Cypress has developed a power line reference design based on its PSoC programmable devices.

PSoCs include a microcontroller, programmable digital logic, and programmable analogue blocks.

The Cypress solution is to programme an FSK (frequency shift keying) PHY modem, network protocol and application code into the chip and, according to company marketing manager Ashish Garg, the only additional components required are two transistors for line driving and a high-voltage coupling capacitor.

"It cost $2-5 for the PSoC plus $2 for 220Vac interface components, or $0.30 for 12V or 24V interface components," he told EW.

Power networks have notoriously difficult impedance profiles, and can not cost-effectively be modified to give power line communication (PLC) devices an easy ride.

"The low-voltage version even works with one node connected directly across a vehicle battery," said Garg.
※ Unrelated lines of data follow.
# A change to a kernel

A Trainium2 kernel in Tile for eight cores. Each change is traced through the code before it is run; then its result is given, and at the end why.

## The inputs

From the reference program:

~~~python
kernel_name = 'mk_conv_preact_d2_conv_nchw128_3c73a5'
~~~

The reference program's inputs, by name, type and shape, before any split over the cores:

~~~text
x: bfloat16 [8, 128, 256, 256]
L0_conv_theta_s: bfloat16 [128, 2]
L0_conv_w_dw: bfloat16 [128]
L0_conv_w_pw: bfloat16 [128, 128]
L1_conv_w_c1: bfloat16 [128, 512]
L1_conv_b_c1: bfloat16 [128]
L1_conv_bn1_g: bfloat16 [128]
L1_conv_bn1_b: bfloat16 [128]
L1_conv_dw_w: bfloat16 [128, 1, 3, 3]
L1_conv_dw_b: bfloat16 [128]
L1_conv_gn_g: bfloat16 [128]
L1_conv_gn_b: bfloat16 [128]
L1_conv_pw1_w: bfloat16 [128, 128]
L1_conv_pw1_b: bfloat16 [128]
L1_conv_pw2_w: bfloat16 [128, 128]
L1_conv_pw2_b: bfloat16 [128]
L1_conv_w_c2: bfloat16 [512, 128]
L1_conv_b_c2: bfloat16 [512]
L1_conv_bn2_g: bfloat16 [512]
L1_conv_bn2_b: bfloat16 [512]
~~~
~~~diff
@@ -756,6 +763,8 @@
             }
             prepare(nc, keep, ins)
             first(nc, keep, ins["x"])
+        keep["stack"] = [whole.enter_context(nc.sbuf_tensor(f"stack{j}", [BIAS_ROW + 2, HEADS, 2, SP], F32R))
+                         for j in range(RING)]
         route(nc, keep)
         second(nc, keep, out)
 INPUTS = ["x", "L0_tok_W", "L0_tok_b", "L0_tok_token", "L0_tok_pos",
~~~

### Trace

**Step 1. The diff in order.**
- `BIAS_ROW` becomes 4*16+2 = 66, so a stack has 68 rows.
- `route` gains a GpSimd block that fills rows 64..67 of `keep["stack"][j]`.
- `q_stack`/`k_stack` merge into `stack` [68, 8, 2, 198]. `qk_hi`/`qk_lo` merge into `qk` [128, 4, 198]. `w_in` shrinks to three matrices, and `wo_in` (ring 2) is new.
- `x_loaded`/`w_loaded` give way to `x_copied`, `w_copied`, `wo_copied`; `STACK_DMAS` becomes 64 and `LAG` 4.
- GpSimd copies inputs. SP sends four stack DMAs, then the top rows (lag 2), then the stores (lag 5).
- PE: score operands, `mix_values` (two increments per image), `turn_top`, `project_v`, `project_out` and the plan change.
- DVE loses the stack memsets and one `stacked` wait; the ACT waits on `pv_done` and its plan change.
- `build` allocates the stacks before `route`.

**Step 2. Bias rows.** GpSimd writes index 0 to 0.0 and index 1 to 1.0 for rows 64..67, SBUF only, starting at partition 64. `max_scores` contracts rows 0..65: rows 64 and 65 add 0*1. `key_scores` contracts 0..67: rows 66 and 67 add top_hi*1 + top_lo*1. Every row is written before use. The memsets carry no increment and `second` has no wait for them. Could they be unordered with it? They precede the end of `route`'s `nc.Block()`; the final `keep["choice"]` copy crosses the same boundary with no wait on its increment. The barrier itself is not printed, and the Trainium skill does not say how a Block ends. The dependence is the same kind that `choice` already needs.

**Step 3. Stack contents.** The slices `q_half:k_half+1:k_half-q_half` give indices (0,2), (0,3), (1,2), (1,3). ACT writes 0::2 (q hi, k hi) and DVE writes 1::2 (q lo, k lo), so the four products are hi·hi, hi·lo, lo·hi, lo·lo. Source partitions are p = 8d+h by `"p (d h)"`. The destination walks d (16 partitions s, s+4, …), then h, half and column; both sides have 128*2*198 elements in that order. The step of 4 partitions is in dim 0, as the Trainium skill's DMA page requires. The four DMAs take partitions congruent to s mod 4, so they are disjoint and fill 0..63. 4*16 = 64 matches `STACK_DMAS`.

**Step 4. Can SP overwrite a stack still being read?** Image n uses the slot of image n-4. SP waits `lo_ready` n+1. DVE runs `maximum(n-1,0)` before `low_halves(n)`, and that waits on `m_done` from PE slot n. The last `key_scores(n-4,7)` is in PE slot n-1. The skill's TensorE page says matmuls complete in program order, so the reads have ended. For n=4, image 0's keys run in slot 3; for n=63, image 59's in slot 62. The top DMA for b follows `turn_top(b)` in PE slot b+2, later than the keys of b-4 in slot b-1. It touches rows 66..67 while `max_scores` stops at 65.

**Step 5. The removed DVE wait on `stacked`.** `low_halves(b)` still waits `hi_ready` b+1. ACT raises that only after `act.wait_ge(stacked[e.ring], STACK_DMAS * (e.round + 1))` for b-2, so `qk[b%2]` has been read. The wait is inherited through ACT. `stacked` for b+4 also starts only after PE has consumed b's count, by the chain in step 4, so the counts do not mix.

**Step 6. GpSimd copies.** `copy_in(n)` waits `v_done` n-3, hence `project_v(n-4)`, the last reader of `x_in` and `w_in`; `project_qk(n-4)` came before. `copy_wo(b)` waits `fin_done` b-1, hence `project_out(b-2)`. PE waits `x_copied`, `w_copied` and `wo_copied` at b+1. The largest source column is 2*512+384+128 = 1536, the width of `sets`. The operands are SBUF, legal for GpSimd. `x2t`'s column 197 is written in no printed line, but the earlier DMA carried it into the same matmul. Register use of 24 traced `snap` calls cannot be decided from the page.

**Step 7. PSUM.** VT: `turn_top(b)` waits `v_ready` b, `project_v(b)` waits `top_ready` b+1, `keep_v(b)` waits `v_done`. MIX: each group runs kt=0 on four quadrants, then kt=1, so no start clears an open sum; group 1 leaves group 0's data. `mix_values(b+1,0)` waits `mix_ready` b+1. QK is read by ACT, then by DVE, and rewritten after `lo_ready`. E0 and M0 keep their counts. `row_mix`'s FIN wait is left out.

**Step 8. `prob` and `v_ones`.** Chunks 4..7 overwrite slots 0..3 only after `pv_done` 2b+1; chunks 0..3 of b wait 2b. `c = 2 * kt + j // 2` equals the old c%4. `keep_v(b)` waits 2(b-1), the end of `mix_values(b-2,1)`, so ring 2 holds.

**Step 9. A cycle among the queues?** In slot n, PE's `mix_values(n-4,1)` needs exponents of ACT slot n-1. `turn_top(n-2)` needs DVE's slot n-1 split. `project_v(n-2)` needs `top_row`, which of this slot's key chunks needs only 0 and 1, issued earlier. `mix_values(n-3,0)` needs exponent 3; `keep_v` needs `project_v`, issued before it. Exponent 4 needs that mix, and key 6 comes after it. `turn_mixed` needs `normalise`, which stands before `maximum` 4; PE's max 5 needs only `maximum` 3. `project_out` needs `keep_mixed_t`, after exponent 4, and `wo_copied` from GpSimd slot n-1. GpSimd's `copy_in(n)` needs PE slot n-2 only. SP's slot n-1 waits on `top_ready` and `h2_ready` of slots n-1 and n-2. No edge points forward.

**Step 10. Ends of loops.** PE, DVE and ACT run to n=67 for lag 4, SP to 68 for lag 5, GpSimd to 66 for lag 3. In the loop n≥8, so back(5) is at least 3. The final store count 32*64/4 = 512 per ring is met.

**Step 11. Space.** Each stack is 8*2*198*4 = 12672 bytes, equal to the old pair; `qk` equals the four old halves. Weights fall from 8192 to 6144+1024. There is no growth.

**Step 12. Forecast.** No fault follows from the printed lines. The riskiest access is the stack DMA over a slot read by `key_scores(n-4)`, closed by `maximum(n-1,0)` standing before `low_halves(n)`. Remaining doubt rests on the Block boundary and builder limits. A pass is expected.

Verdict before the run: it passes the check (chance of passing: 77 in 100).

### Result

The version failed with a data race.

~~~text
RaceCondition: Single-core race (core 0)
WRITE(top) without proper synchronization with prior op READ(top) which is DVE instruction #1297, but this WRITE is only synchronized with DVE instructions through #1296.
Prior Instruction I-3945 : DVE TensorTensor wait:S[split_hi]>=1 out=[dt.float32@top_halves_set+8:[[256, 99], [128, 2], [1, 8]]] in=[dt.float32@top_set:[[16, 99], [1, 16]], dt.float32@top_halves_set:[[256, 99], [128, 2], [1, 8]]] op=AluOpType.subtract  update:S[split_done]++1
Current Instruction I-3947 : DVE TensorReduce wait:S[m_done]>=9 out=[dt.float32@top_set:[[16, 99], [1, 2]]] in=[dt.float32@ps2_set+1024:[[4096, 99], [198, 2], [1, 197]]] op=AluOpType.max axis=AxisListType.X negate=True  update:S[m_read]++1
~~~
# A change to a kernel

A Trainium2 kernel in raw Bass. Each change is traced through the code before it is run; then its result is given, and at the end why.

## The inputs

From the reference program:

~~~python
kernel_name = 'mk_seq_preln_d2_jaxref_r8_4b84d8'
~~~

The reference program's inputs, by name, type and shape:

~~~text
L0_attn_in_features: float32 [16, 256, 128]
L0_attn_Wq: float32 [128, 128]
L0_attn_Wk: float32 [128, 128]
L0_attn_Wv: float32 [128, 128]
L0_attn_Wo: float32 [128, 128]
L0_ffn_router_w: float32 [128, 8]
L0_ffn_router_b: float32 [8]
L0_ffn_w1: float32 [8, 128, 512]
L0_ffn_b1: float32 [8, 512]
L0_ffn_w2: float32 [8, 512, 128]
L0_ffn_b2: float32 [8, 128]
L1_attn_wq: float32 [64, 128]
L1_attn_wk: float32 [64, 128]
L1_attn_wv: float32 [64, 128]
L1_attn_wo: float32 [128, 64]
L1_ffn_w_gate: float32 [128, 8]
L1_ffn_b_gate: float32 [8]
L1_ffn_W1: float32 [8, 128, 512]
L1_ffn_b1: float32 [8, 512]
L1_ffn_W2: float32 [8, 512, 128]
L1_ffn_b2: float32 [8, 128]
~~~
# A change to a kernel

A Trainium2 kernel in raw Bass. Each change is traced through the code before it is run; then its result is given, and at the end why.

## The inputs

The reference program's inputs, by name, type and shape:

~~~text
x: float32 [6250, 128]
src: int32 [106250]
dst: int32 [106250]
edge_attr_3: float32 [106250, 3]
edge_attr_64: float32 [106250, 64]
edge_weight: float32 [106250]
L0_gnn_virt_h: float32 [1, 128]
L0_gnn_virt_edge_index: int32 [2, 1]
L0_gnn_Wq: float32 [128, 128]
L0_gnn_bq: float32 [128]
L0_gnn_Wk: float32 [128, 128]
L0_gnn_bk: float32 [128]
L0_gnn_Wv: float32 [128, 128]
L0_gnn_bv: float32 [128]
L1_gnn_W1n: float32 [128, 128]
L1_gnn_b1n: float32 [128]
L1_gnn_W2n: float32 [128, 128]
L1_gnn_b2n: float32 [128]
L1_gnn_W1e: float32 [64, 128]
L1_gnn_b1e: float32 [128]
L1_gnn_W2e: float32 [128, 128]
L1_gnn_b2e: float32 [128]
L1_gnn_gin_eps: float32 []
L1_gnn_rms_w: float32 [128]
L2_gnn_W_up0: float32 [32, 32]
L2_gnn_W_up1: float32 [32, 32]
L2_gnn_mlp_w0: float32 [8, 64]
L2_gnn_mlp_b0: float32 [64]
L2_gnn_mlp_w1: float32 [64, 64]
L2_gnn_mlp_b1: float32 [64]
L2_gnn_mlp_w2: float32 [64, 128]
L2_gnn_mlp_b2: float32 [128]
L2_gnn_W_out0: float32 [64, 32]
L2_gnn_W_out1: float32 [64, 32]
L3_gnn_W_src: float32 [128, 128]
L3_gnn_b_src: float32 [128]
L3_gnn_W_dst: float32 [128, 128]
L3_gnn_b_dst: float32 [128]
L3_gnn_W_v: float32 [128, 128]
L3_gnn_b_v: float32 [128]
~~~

With a mains networks, "the solution offers greater than 97% packet success rates without retries and 100% success rates with retries built into the solution's coding," said Cypress.

"We have done tests in an average 3,500ft2 American house and it works in every power socket," added Garg.

The reference design is certified by CENELEC in Europe, and UL and the FCC in the US.

Cypress uses proprietary 2.4kbit/s FSK modulation between 130-134kHz, which is within the PLC communication band specified by European standards body CENELEC.

Other modulation schemes have been mooted for standardisation, including: SFSK (synchronous FSK) and OFDM (orthogonal frequency division multiplexing) system like PRIME.

"We can do FSK in a PSoC 1, SFSK in a PSoC 3, and PRIME in a PSoC 5," he claimed.

Transmitter power consumption is 630mW, and the receiver needs 500mW which Garg claims can drop to 25mW in sleep while retaining the ability to wake from a 135kHz signal.

Applications are foreseen with smart home control, including for colour-changing LED lighting, and for industrial applications like communication amongst solar panels in one-inverter-per-panel ('microinverter') environments.

Several high and low voltage development kits are available.


The CY3274 programmable high voltage power line communication development kit.